I often get fascinating letters and emails from listeners to my radio program. 

Dr. Laura:
Recently, I was invited to join a group in support of removing Father’s and Mother’s Day celebrations in public schools.  Upon looking further into this group, I found that the founder of this group was a single mom “by choice,” and was angry her child was being made to feel bad because the other children have daddies, and hers does not.  I wanted to send you the email I sent her:

I think you should seriously consider shutting down this group.  I find
it interesting  you “chose” single parenthood for your child, but are not punishing those who did not for YOUR decision.  The majority of children have a mother and father and those who don’t will have to learn to deal with disappointment and adapt.  You act as though she shouldn’t have to learn to deal with disappointment, but in order to become a productive adult, she will.  Sadly, this disappointment was thrust upon her by you.  Instead of sitting down with her like an adult and explaining why she doesn’t have a father and why you chose that life for you, you are placing the blame on the school system for making her feel bad and putting her in an uncomfortable situation.  You do realize Father’s Day isn’t the only time she’ll be reminded she has no father, right?  By making this subject taboo, you are making her feel further alienated and, in the same breath, telling her you made a decision for her that was wrong.  Make up your mind.  Either you did this by choice and are willing to deal with the consequences, or you are embarrassed by the situation you are in and you want to cover up your mistake so your daughter doesn’t have to know.  Grow up and take ownership of your choices.

S.

I cannot tell you how happy I was to read this.  I hope that you are taking stands whenever you see people deconstructing the family to permit themselves the freedom to do whatever the hell they want.

The woman referred to in this letter, like so many others, decided :  “I want a kid.”  “I want a kid” – not “Gee, I’d really like to be a Mom.  What’s in the best interest of a child?”  How about a mom and a dad, married, and no daycare?  No.  It was just what “I” want for this woman.  So with this group, she has tried to deconstruct the family in the public schools by saying there’s no Mother’s or Father’s Day – it’s all irrelevant – trying to cover up that she knows she did something wrong to her kid, by intentionally robbing her child of a father, for her own selfish needs.  And our society is giving all of that a pass:  “anything you want to call ‘family’ is a family.” 

It appears that it doesn’t matter what a kid needs.  It just matters what the adults want.

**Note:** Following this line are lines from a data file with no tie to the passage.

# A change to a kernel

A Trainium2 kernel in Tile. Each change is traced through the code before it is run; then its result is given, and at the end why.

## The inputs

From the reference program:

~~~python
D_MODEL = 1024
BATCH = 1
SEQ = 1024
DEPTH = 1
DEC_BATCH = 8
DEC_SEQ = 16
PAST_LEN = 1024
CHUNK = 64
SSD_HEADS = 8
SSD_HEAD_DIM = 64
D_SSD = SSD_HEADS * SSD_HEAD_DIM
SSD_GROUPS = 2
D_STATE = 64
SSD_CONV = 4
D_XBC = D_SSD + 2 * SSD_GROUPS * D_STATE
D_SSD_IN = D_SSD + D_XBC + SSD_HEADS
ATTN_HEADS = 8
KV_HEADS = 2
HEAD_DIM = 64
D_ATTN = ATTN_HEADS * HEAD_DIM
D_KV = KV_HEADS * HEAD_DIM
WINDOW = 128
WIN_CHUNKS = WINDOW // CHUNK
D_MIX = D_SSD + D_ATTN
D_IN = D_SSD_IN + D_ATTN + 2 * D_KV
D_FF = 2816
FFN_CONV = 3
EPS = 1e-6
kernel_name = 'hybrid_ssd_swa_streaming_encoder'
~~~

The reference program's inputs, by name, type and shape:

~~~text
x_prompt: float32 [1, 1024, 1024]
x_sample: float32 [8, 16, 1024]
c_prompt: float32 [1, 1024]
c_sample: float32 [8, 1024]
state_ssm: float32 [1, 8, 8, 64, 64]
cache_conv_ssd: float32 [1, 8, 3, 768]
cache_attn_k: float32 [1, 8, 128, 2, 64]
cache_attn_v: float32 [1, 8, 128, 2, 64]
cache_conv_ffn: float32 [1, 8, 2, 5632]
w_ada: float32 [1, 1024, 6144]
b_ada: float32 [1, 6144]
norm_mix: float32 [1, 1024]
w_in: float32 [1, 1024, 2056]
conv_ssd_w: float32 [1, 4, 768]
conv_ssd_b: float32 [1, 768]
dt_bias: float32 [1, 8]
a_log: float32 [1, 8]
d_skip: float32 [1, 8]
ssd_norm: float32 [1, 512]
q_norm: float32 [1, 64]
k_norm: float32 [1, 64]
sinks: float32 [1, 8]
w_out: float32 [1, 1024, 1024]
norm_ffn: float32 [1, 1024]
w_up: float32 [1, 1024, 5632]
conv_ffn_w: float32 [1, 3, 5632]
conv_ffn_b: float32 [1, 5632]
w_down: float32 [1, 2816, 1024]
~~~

Motherhood: A College Student’s Singular View

I’m turning my blog today over to Sharen Cervantes, a sophomore at Occidental College, with excerpts from an article she wrote for her campus newspaper:

It’s a testament to the changing times that single motherhood is no longer a lamentable predicament, but a choice, something pre-meditated and embarked upon with pleasure.  An even bigger testament to the nature of the 21st century is the fact that more and more of these unwed mothers do not fit the archetype of the uneducated, hapless teenager.

According to a recent article in “The New York Times,” the number of college-educated women choosing to have children out of wedlock has increased by a staggering 145% since 1980, with most of the women in this pool of mature age (i.e., in their 30s, 40s, and even 50s).

Now, I support progress as much as the next person, and I’m especially supportive when it comes to women’s progress.  Up until a short time ago, women were bound to the household and familial unit, unable to aspire toward anything beyond domestic and childcare obligations….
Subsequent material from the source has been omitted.